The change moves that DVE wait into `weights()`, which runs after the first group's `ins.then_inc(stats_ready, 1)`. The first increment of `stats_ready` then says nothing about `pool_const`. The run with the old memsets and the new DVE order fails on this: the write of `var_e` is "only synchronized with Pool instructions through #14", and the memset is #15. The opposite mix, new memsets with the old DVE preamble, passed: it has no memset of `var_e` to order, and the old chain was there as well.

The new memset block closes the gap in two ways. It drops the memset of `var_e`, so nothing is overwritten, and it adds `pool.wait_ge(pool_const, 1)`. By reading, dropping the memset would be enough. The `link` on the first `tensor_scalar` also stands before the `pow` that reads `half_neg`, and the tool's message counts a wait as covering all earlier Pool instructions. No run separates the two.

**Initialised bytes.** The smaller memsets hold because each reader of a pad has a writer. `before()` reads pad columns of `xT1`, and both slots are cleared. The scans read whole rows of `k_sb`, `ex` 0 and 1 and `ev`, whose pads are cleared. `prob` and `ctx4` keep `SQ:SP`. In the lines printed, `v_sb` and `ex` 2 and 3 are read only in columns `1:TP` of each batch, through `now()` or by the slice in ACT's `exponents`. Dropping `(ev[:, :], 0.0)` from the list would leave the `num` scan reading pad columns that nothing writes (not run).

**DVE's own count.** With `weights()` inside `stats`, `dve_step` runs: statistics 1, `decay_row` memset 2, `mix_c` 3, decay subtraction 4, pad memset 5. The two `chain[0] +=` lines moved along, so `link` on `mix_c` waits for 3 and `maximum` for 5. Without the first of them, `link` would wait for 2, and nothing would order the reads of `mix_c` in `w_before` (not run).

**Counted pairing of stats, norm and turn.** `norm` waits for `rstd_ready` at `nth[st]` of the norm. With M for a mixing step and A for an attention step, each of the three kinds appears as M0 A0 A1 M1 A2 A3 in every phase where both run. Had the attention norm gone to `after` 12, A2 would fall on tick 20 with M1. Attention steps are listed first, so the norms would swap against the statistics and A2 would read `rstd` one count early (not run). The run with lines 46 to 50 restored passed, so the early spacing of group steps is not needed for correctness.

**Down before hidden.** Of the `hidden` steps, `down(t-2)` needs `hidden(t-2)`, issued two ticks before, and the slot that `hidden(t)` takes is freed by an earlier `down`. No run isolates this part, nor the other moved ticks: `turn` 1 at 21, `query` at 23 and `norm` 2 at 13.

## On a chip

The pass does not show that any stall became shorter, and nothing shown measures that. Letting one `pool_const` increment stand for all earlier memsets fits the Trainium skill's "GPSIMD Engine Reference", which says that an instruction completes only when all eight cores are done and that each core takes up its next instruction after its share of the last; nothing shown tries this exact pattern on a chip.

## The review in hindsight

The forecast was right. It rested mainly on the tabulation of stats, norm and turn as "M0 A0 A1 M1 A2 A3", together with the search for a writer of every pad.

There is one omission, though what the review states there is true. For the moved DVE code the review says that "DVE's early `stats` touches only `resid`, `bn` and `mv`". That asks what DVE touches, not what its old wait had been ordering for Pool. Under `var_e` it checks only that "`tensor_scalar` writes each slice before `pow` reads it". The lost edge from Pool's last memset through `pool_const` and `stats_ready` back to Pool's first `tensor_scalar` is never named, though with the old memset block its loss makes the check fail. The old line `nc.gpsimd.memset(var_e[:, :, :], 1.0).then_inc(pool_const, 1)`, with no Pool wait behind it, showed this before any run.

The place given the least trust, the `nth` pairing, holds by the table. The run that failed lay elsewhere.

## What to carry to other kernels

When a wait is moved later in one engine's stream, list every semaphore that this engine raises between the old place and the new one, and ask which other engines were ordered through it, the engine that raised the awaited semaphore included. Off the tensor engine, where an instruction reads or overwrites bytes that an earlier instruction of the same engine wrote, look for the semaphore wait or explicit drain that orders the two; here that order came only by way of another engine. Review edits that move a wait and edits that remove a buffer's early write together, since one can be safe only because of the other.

┄┄┄┄┄┄┄┄┄┄

- Task goal
In which lines of the material above does the string "runs" occur? Copy them all.

- Written answer
The change moves that DVE wait into `weights()`, which runs after the first group's `ins.then_inc(stats_ready, 1)`. The first increment of `stats_ready` then says nothing about `pool_const`. The run with the old memsets and the new DVE order fails on this: the write of `var_e` is "only synchronized with Pool instructions through #14", and the memset is #15. The opposite mix, new memsets with the old DVE preamble, passed: it has no memset of `var_e` to order, and the old chain was there as well.
**DVE's own count.** With `weights()` inside `stats`, `dve_step` runs: statistics 1, `decay_row` memset 2, `mix_c` 3, decay subtraction 4, pad memset 5. The two `chain[0] +=` lines moved along, so `link` on `mix_c` waits for 3 and `maximum` for 5. Without the first of them, `link` would wait for 2, and nothing would order the reads of `mix_c` in `w_before` (not run).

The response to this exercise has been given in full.